Navigating a city like Manhattan is relatively straightforward, given that all the streets run parallel or at right angles, but all bets are off when it comes to more organic cities like Cambridge, which tend to have more curves and constraints.
MIT’s maze-like Stata Center is a prime example of where the “Manhattan Assumption,” which assumes all planes are parallel or oriented in the same direction, can’t be applied, says Julian Straub, a second-year MIT graduate student. So to make it easier for robots navigate non-standard landscapes, Straub developed an algorithm to identify the major orientations in 3D scenes.
“I wanted to make robots smarter about perceiving their environment and help them organize the things they see,” explained Straub, a candidate for a PhD in computer science with a specialization in artificial intelligence.
Almost all of the newer and more advanced robots have sensors that the algorithm can use to find ‘Manhattan frames,’ he said.
To create his algorithm, Straub used Microsoft Kinect sensors. “The algorithm we came up with infers the number of Manhattan frames based on what the Kinect sensor sees—or what kind of data you get from it,” he said.
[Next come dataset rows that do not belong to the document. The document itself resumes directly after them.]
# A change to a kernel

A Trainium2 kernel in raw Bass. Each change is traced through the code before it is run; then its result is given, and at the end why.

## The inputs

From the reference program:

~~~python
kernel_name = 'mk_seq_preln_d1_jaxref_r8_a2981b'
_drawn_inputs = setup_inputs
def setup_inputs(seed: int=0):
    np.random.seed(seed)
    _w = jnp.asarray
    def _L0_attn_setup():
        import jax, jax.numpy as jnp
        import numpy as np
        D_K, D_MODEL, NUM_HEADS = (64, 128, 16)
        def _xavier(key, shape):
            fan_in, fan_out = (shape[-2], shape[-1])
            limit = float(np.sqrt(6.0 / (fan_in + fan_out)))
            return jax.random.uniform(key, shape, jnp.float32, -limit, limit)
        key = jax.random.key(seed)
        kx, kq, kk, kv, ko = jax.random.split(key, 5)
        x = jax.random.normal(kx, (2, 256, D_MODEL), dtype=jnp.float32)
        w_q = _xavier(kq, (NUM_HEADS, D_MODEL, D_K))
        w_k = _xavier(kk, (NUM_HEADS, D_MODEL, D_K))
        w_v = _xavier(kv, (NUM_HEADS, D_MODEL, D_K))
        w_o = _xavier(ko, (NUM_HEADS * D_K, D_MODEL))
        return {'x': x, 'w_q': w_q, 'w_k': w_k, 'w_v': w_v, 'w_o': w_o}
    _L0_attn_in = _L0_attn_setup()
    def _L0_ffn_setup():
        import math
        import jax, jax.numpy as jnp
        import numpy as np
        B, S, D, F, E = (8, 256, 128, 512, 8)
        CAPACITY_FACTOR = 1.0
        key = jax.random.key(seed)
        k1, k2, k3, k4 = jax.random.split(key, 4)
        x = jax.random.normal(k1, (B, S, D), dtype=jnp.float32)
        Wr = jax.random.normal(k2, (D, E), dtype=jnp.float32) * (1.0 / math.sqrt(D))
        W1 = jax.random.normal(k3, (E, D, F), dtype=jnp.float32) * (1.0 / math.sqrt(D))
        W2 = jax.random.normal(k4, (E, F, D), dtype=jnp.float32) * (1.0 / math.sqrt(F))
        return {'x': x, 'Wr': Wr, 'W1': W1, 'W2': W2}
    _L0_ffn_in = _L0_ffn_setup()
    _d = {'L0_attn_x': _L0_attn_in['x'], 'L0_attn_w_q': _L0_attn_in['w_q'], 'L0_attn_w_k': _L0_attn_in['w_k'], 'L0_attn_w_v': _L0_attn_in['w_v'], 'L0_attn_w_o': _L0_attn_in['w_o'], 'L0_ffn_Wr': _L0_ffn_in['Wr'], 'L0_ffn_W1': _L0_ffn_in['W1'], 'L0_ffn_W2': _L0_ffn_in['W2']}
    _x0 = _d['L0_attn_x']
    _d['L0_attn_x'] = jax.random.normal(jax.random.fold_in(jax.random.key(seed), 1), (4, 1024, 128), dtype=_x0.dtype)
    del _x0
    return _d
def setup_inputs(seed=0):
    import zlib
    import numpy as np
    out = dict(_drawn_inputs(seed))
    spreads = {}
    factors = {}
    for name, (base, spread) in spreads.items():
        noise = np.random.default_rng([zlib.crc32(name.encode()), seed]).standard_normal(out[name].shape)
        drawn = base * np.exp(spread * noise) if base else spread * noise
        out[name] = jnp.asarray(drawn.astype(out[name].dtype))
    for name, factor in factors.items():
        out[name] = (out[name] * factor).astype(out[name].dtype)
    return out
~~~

For example, he ran the algorithm on a point cloud (a dataset of points in a coordinate system) of Cambridge near Kendall Square, and it inferred three major directions: Boston, Harvard, and the Charles River shoreline.
“If I look at the point cloud I see two: Harvard and Boston,” Straub said. “It’s cool that the algorithm found the one leading to the Charles because even though there are buildings nearby, as a human observer, it was hard to pick them out from the point cloud.”
In June, Straub and his co-authors and advisors, John W. Fisher III, Guy Rosman, Oren Freifeld, and John J. Leonard, will present a paper they wrote on the algorithm at the IEEE Conference on Computer Vision and Pattern Recognition. After that he will work on building models on top of the Manhattan frames that will allow for a higher level of reasoning about the content of scenes beyond just directions.
“We have all these awesome robots out there, but they’re not doing anything in our environment because it is very complex and dynamic and there’s a lot of uncertainty,” he said. “Even if it’s just vacuuming or cleaning your house…better perception will help.”